Plus a few other things that caught my eye:

  • Patrick Cockburn: Britain Refuses to Accept How Terrorists Really Work: After ISIS-claimed attacks in Manchester and London:

    When Jeremy Corbyn correctly pointed out that the UK policy of regime change in Iraq, Syria and Libya had destroyed state authority and provided sanctuaries for al-Qaeda and Isis, he was furiously accused of seeking to downplay the culpability of the terrorists. . . .
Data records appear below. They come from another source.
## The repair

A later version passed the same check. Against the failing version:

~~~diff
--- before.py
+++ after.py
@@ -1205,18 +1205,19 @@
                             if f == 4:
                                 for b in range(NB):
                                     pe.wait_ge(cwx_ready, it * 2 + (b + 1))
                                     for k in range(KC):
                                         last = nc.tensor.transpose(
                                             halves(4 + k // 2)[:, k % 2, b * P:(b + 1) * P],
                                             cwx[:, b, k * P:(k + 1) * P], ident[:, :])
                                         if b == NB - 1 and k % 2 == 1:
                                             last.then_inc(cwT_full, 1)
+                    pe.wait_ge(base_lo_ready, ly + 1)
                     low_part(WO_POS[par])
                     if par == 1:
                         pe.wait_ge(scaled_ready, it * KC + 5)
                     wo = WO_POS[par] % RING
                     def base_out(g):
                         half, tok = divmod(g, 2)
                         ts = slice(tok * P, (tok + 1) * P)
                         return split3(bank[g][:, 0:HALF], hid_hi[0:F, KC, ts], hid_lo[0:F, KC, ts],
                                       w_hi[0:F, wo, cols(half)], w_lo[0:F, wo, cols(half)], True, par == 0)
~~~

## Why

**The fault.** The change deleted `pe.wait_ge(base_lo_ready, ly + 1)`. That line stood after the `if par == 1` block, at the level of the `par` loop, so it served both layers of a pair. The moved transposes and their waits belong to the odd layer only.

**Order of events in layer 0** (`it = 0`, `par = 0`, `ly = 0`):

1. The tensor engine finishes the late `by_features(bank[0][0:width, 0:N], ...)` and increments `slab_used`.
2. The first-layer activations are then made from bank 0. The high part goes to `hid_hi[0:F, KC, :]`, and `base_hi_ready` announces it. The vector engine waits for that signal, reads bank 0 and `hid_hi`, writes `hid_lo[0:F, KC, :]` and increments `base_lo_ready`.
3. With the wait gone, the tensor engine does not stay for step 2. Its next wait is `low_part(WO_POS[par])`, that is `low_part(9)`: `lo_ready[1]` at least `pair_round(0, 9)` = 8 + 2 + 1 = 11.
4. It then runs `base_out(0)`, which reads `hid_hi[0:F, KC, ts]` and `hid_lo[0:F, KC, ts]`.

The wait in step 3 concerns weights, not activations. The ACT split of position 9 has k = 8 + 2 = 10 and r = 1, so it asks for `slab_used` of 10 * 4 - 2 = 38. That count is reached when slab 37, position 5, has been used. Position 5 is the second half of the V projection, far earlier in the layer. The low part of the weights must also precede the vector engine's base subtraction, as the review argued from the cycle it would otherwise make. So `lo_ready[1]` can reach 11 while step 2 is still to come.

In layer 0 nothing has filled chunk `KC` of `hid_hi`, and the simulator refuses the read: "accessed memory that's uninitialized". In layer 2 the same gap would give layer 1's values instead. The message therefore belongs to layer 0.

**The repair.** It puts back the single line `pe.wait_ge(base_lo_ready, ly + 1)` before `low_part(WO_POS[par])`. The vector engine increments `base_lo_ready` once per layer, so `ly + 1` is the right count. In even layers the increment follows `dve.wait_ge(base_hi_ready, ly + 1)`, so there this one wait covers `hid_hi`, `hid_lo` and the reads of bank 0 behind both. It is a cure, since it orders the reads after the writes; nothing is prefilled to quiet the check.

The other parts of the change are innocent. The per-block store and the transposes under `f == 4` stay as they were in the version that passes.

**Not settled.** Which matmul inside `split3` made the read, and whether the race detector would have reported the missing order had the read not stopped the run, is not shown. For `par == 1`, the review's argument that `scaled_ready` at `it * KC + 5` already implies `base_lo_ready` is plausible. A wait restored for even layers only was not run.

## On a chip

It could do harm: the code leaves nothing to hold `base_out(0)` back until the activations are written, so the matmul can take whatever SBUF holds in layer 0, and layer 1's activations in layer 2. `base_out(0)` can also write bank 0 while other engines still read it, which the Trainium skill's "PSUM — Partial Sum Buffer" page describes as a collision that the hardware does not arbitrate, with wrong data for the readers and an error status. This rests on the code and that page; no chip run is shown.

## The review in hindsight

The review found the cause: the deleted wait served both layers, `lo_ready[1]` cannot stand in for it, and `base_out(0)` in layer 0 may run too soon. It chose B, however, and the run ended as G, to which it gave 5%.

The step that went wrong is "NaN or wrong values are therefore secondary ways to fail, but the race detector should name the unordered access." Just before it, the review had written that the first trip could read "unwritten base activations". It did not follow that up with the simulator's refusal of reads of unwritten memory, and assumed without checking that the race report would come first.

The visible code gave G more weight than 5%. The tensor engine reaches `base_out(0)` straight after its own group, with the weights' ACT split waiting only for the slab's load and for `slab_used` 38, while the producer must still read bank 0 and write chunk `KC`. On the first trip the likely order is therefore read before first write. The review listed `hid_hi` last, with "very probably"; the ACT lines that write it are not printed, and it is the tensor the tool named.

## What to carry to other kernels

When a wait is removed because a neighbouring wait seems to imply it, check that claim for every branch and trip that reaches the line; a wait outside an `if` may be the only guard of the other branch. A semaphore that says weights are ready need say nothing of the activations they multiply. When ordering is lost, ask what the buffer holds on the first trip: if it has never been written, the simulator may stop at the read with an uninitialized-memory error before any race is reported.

    There is a self-interested motive for British governments to portray terrorism as essentially home-grown cancers within the Muslim community. Western governments as a whole like to pretend that their policy blunders, notably those of military intervention in the Middle East since 2001, did not prepare the soil for al-Qaeda and Isis. This enables them to keep good relations with authoritarian Sunni states like Saudi Arabia, Turkey and Pakistan, which are notorious for aiding Salafi-jihadi movements. Placing the blame for terrorism on something vague and indefinable like "radicalisation" and "extremism" avoids embarrassing finger-pointing at Saudi-financed Wahhabism which has made 1.6 billion Sunni Muslims, a quarter of the world's population, so much more receptive to al-Qaeda type movements today than it was 60 years ago.

  • Eric Foner: The Continental Revolution: Review of Noam Maggor: Brahmin Capitalism: Frontiers of Wealth and Populism in America's First Gilded Age, about economic development following the US Civil War.

  • Thomas Frank: From rust belt to mill towns: a tale of two voter revolts: The author of What's the Matter With Kansas?, The Wrecking Crew, and Listen, Liberal tours Britain on the eve of the election. He doesn't predict the election very well, but he does notice things, like this:

    When I try to put my finger on exactly what separates Britain and America, a story I heard in a pub outside Sheffield keeps coming back to me. A man was telling me of how he had gone on vacation to Florida, and at one point stopped to refuel his car in a rural area. As he was standing there, an old man rode up to the gas station on a bicycle and started rummaging through a trash can. The Englishman asked him why he was doing this, and was astonished to learn the man was digging for empty cans in order to support his family.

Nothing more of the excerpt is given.